• [About this exercise]:
Filter the material below so that only lines containing "complete" remain.

• [Data under study]:
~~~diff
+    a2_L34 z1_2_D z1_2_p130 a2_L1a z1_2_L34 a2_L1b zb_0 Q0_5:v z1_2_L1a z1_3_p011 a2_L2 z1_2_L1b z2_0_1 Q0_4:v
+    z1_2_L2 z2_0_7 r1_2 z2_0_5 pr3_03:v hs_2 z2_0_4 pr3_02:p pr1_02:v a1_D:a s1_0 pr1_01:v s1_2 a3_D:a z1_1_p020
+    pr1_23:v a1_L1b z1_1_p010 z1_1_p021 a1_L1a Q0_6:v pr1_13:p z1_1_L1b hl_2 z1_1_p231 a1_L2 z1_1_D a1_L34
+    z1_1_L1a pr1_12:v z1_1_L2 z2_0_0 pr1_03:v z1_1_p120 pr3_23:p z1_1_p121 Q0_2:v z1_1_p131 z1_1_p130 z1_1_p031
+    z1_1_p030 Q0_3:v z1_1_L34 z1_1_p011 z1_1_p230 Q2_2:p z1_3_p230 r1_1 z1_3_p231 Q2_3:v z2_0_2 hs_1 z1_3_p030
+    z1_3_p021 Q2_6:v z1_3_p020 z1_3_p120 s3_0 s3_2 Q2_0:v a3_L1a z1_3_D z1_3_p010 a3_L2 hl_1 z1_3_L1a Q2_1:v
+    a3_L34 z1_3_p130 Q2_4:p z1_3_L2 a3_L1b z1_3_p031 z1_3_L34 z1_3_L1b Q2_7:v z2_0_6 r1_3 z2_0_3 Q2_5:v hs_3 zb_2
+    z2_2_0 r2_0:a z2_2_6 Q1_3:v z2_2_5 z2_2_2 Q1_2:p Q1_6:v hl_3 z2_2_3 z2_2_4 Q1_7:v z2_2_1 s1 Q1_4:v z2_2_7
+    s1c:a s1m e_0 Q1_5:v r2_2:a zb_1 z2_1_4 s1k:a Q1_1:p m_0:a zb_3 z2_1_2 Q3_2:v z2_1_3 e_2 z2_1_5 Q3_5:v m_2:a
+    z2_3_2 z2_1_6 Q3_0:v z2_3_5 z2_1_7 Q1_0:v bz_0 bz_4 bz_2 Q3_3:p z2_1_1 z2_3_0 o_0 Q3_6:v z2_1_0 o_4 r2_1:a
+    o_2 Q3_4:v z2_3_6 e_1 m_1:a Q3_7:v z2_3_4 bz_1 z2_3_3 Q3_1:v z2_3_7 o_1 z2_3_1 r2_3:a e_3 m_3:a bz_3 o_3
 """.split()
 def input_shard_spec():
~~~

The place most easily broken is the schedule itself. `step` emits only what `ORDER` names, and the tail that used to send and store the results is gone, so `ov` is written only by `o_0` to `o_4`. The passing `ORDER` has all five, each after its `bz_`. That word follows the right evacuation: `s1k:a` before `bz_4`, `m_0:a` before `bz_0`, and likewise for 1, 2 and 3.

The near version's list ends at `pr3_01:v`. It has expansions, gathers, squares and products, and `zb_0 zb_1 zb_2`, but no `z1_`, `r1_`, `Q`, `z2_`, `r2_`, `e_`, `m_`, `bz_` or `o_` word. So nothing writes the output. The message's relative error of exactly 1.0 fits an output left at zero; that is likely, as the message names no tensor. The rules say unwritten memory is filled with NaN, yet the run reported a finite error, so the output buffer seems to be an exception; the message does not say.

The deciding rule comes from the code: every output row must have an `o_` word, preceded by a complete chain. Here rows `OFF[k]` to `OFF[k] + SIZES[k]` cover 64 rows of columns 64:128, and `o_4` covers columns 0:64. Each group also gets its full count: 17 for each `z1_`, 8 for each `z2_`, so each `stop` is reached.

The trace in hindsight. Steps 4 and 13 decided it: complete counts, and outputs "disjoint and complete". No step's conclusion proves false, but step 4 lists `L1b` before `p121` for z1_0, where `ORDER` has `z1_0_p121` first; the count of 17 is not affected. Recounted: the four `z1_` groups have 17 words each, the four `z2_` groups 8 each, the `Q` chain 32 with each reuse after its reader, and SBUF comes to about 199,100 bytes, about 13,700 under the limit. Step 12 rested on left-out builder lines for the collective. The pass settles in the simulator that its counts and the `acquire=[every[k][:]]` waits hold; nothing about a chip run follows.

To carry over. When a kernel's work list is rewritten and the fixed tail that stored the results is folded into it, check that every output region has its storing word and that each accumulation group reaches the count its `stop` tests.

• [Output]:
The deciding rule comes from the code: every output row must have an `o_` word, preceded by a complete chain. Here rows `OFF[k]` to `OFF[k] + SIZES[k]` cover 64 rows of columns 64:128, and `o_4` covers columns 0:64. Each group also gets its full count: 17 for each `z1_`, 8 for each `z2_`, so each `stop` is reached.
The trace in hindsight. Steps 4 and 13 decided it: complete counts, and outputs "disjoint and complete". No step's conclusion proves false, but step 4 lists `L1b` before `p121` for z1_0, where `ORDER` has `z1_0_p121` first; the count of 17 is not affected. Recounted: the four `z1_` groups have 17 words each, the four `z2_` groups 8 each, the `Q` chain 32 with each reuse after its reader, and SBUF comes to about 199,100 bytes, about 13,700 under the limit. Step 12 rested on left-out builder lines for the collective. The pass settles in the simulator that its counts and the `acquire=[every[k][:]]` waits hold; nothing about a chip run follows.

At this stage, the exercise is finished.